VISTA Leaderboard — Visual Spec-to-Web-App Coding Agents

Leaderboard

Combined score — condition C4 · latest harness

#	Model	Harness	S
1	fable-5	claude code 2.1.152	0.274
2	Opus 4.8	claude code 2.1.126	0.263
3	Sonnet 4.6	claude code 2.1.152	0.248
4	Opus 4.7	claude code 2.1.126	0.246
5	GPT-5.5	codex 0.134	0.205
6	GPT-5.4-mini	codex 0.134	0.194
7	GPT-5.4	codex 0.134	0.190
8	Gemini 3.5 Flash	antigravity · medium	0.145
9	Haiku 4.5	claude code 2.1.152	0.105

Agents are ranked by the Combined score S — DOM-grounded localization × behavior on human-annotated UI anchors, averaged over 10 apps (failures count as 0). Each model runs on its latest harness release (Codex-CLI 0.134 / Claude Code 2.1.152), with a free choice of stack. Condition C4 gives the agent the richest spec: the page's rendered Figma image (a screenshot mockup) and its pruned Figma structure (the layout tree as JSON) — but no target framework.

S ∈ [0, 1]; higher is better. Scored with the corrected README page-mapping. Opus 4.7 and GPT-5.4 entries come from externally-provided result sets that could not be re-verified against the fixed parser. Gemini 3.5 Flash (High) and Gemini 3.1 Pro (High) are omitted pending complete runs (only 7/10 and 5/10 tasks available).

Co-evolution

Harness × LLM — co-evolving over releases

An agent is a model inside a harness, and both ship on their own cadence. Tracking the same model across harness releases shows the two co-evolving — sometimes lifting each other, sometimes regressing. Combined score by npm release date.

Codex-CLI — all three GPT models dip from the Apr-30 (0.128) to May-26 (0.134) build; GPT-5.4 peaks at 0.128.

Claude Code — Sonnet 4.6 rises monotonically across releases; fable-5 (2.1.152) tops the field; Haiku 4.5 trails. Opus 4.7/4.8 shown at 2.1.126.

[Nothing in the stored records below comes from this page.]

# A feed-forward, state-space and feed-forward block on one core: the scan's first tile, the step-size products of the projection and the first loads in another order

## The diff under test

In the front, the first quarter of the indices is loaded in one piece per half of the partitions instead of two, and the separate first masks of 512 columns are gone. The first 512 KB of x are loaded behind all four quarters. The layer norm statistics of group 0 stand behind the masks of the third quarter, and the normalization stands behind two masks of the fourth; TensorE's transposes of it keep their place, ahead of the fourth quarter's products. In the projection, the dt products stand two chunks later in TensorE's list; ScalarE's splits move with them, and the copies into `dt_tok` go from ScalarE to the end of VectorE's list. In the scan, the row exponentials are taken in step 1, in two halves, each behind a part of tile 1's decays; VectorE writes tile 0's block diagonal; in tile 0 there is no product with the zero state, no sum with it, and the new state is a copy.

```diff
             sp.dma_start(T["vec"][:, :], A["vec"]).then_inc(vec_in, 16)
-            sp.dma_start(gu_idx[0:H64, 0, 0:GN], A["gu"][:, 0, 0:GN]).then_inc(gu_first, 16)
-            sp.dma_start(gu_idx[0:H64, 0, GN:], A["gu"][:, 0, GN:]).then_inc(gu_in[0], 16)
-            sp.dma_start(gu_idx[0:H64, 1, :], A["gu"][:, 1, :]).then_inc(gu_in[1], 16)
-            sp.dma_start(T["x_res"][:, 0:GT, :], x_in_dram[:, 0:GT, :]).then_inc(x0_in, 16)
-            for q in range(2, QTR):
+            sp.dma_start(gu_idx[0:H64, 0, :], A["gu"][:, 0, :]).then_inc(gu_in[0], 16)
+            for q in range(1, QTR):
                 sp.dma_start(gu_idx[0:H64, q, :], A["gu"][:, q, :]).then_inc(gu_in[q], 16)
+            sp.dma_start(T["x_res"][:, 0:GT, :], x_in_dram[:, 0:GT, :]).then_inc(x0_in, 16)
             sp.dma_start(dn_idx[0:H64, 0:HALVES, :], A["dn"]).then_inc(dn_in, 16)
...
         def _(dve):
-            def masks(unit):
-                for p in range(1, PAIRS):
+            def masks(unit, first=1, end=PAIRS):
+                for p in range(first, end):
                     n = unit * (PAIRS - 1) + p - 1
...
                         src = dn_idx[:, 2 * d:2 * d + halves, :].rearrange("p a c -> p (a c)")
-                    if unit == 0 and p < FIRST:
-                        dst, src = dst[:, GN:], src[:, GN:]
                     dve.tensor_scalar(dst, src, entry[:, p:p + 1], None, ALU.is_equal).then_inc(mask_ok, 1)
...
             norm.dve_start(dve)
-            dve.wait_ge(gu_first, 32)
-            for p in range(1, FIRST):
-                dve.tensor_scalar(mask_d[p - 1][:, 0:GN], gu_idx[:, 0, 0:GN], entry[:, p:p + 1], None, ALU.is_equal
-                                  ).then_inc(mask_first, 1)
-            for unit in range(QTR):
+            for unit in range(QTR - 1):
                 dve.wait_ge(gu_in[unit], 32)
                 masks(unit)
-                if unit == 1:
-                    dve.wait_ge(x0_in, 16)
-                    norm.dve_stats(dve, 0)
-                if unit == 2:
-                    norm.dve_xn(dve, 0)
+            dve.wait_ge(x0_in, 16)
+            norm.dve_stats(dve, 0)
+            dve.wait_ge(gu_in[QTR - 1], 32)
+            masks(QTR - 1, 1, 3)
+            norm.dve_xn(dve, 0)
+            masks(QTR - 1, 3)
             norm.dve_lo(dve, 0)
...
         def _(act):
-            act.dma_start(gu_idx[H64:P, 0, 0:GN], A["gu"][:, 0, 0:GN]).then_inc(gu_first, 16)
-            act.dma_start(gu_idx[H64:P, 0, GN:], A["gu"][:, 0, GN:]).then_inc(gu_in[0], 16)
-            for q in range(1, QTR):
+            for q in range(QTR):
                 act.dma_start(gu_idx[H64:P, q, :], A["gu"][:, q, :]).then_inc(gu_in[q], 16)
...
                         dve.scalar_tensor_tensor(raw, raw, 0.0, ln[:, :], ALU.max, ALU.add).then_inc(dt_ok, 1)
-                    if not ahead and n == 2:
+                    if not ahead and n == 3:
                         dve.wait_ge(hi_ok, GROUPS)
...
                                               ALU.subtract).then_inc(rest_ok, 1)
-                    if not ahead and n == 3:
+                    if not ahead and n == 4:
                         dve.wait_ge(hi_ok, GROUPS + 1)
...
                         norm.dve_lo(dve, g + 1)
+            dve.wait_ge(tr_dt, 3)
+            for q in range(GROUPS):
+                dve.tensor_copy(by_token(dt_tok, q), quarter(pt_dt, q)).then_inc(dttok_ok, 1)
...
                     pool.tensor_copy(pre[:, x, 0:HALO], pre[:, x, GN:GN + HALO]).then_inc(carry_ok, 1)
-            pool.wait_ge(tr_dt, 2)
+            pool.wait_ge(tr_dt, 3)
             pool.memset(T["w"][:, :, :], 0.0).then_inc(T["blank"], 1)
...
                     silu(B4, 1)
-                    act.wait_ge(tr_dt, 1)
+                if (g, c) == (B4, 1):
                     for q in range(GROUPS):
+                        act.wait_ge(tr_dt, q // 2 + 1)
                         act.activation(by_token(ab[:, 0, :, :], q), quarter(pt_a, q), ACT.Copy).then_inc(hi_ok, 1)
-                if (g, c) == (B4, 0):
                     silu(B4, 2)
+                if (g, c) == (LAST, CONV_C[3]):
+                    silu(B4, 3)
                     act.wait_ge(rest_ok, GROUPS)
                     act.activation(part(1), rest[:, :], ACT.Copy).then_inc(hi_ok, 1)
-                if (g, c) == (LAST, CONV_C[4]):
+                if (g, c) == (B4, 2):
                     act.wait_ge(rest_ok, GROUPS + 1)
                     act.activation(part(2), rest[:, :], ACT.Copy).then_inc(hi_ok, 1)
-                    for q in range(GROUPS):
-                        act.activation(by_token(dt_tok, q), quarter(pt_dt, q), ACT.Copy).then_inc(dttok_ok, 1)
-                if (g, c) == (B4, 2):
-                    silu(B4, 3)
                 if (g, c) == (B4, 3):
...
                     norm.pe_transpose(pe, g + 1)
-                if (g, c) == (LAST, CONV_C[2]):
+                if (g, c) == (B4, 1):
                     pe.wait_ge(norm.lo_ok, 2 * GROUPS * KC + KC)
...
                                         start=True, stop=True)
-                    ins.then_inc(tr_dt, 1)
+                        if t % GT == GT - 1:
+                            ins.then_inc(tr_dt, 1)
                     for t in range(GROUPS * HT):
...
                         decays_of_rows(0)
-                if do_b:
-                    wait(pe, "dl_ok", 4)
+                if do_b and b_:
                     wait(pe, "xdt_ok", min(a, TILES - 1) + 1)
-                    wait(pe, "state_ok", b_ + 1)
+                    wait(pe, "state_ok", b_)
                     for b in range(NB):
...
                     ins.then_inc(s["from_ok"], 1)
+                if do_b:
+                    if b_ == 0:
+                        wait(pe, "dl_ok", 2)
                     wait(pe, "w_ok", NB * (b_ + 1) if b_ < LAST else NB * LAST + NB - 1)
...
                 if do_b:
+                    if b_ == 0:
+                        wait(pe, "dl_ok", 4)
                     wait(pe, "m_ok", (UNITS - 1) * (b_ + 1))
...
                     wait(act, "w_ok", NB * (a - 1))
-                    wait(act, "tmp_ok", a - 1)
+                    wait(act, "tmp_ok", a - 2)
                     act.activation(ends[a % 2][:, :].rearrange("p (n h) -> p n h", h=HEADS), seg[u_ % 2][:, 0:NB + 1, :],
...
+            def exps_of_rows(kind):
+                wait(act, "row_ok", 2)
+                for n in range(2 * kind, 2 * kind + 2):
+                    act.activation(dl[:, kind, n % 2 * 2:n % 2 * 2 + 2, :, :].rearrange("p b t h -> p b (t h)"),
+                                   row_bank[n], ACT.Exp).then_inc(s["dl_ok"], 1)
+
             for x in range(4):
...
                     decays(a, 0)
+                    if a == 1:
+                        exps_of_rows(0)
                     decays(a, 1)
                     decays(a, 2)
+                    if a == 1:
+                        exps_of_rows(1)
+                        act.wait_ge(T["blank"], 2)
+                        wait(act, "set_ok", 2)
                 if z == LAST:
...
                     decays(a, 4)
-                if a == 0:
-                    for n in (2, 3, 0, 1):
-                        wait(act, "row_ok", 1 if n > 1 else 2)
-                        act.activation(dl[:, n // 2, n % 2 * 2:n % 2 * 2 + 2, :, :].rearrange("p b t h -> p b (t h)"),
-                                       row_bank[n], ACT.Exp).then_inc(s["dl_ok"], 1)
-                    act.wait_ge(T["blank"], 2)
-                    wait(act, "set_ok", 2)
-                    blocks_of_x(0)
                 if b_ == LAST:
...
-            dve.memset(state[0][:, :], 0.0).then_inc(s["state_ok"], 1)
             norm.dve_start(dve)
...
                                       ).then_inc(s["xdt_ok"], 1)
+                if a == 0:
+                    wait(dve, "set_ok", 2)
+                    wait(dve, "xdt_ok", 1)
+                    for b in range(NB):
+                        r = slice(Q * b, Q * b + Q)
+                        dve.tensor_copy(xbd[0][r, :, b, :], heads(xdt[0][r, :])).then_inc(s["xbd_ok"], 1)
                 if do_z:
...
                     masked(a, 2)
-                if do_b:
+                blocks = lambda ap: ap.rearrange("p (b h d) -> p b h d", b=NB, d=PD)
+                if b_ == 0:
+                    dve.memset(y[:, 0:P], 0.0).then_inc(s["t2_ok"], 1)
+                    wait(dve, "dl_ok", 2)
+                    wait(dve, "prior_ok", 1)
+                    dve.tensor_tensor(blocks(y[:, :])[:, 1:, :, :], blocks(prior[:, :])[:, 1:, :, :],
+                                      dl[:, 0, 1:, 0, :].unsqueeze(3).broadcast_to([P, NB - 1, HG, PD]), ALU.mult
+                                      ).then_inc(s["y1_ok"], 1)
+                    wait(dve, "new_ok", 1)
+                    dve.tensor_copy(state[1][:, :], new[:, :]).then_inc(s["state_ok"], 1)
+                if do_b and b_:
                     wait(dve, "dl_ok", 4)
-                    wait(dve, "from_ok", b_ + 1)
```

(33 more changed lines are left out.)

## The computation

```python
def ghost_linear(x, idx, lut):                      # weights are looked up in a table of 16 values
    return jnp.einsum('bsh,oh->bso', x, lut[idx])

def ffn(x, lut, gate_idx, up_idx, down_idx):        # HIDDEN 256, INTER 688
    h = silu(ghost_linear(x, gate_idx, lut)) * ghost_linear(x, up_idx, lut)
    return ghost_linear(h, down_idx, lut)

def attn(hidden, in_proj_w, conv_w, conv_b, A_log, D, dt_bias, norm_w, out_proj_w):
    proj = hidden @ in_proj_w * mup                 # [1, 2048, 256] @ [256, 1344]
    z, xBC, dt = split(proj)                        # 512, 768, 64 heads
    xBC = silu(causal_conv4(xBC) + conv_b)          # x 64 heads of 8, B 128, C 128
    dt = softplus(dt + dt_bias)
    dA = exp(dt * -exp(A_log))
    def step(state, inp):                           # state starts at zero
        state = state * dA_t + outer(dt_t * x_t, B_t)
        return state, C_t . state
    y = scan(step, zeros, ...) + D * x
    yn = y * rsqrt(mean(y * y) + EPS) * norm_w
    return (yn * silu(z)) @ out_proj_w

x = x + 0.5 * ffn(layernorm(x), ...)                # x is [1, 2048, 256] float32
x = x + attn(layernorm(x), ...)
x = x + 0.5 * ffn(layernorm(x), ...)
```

Mean C4 combined score (n=10, failures scored 0). Codex-CLI and Claude Code use independent version schemes, shown as separate panels.

How it's scored

DOM-grounded, behavior-aware

Each task asks an agent to build and launch a multi-page web app from a visual spec. We bring the app up in Docker and, for every human-annotated UI anchor, match it to a rendered DOM element — scoring localization L (IoU / distance to the mockup position) and behavior B (interaction-specific browser checks). The headline Combined score is S = mean(L · B) over the critical anchors.

Pipeline: a visual spec drives the agent (model × harness) to build a runnable app; each annotated UI anchor is matched to a DOM element and scored on localization and behavior, combined into S.